── WORKING DATA

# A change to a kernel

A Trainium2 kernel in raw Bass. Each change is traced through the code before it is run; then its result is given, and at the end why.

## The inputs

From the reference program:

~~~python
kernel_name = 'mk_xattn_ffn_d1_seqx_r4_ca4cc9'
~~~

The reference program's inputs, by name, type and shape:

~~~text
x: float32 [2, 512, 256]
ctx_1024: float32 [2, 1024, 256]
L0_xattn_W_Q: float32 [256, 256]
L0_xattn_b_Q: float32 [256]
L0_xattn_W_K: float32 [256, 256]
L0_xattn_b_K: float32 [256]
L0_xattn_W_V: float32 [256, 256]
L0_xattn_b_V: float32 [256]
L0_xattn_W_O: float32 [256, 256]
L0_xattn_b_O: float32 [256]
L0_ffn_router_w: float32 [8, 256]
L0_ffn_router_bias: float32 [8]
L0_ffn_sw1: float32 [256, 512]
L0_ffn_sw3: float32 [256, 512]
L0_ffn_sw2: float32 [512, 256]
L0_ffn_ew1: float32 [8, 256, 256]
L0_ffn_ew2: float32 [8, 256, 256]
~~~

────

HOW TO COMPLETE THIS TASK
Wherever a line in the records contains the word "change", copy that line.

ANSWER FOR THE TASK
# A change to a kernel
A Trainium2 kernel in raw Bass. Each change is traced through the code before it is run; then its result is given, and at the end why.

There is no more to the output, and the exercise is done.